Simpson looked up at his kind-hearted mother, wondering if, one day, she'd be proved wrong—but, now, tonight, then, forever, he was happy enough to trust her ... otherwise he would have died of fright without first having the grounds to grow old enough, old enough to understand. Meanwhile, or much earlier, or never at all, in a London office, a cleaning-lady said: "I had a good go at the thing last Monday." And whatever the 'thing' happened to be, she was just leaving as I arrived for work at the office. I acknowledged her—in my usual flick-tail fashion—and busied myself with the day's dockets. They had piled up since the evening before. No rest for the wicked, I thought—an expression I never fully understood, one which ancient housewives used on washdays. I always remember my father, too, as he painstakingly painted ‘best-by’ dates on our own pet hens’ eggs.

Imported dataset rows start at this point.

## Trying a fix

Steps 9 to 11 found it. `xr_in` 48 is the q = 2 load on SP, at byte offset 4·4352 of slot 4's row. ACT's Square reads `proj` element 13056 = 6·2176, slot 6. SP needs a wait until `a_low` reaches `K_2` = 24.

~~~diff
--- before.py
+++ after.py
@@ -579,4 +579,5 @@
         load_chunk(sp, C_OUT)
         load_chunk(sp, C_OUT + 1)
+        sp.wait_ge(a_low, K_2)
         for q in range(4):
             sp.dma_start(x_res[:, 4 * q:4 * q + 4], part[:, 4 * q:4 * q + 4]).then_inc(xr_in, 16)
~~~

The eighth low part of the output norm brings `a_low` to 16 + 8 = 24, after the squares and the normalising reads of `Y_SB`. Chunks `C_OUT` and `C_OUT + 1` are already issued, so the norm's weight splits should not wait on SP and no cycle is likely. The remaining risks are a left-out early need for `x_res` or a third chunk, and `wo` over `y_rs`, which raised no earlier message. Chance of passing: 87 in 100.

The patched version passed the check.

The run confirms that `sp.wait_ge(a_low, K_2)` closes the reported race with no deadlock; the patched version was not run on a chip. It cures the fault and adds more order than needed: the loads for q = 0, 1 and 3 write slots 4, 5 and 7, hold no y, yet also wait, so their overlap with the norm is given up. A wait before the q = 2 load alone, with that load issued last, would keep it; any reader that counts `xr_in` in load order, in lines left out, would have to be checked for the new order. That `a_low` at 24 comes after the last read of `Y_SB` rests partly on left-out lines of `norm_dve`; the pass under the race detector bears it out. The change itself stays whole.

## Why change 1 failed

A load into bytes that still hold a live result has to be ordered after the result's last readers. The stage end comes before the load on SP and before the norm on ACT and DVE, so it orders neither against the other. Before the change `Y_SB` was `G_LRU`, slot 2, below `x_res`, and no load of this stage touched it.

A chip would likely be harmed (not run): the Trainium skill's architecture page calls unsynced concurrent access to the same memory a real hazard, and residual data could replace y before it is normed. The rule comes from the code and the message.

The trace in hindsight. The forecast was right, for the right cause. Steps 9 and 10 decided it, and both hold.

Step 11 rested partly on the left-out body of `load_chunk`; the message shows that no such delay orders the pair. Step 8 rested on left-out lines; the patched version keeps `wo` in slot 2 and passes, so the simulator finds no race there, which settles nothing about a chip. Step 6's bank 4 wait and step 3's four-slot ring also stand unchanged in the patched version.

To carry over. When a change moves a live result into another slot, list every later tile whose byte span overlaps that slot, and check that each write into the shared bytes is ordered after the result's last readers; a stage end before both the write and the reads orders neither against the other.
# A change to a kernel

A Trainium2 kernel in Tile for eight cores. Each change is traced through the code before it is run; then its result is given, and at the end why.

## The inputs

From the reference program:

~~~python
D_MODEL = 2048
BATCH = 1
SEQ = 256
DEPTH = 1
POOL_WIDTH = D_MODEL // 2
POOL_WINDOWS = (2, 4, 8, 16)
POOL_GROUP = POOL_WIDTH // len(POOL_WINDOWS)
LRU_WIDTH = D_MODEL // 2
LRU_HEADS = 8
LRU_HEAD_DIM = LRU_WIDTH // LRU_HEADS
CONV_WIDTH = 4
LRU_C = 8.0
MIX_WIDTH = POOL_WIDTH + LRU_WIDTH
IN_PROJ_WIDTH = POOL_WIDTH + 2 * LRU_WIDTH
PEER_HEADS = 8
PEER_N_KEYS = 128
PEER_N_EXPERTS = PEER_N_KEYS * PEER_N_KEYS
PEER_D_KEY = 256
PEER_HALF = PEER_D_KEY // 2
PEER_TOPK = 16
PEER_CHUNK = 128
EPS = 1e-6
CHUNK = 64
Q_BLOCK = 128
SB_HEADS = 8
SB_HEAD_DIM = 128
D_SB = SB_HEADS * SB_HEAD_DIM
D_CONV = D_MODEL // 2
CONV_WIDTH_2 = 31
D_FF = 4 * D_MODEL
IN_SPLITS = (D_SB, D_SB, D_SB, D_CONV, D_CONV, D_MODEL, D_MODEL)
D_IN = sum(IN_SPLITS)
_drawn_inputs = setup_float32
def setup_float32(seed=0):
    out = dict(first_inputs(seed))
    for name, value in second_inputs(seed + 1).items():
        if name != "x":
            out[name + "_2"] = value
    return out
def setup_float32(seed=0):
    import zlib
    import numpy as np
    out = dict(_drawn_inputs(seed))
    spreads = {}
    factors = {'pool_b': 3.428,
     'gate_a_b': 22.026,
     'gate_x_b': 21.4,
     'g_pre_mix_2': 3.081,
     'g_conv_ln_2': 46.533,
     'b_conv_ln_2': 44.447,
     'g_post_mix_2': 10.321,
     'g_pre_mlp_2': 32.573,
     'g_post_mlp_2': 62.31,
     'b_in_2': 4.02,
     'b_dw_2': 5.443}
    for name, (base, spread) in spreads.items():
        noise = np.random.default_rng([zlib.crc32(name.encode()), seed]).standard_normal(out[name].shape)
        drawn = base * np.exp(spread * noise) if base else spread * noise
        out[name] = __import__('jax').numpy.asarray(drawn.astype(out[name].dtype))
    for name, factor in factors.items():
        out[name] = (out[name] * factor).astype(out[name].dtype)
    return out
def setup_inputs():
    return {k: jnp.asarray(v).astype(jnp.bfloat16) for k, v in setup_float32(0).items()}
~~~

Whilst, soon, my colleagues would be arriving brimful with horrific stories of British Rail, London Transport and the M25 ring road. I always tried to arrive before the office was strictly open. That obliged the likes of Beryl and Jeremy and Claudette (and Simpson, of course) to say a good morning to me first, since I had already become master of my own castle when the others had not even lowered their own draw-bridges to get in. It took the embarrassing edge off the day.

That silly biddy of an office cleaner (or batting-lady as they used to be called in my younger days), what on earth had she meant by a "good go at the thing" last Monday? She was all mouth and padding. I surveyed my desk. The blotter was spotless and the squat jars of creamy correcting-fluid lined up like soldiers on parade. I lifted the telephone handset—yes, it faintly smelled of that hygienic spray which the batting-lady applied to it during her regular Monday morning shiftwork. The dockets themselves were paper-clipped and neatly splayed in a semicircle as if a conjuror had made one sweep of a deck of trick cards. What she must have meant, then, was that she had bottomed-out the drinks vending-machine. It had stunk to high heaven the day before yesterday. Nobody had dared use it. Except Simpson, of course: the office idiot. Simpson would say anything for a laugh: like there were "black thingies doing the breast-stroke" in the lemon tea. Then, jump-start Jeremy had perked up at the expression breast-stroke and obtained a drink for himself, which he gulped with one inverted hiccup. "Life itself is a risk," wide-boy Jeremy had said to silly-arse Simpson. "You could get killed crossing the road soon as miss a blink."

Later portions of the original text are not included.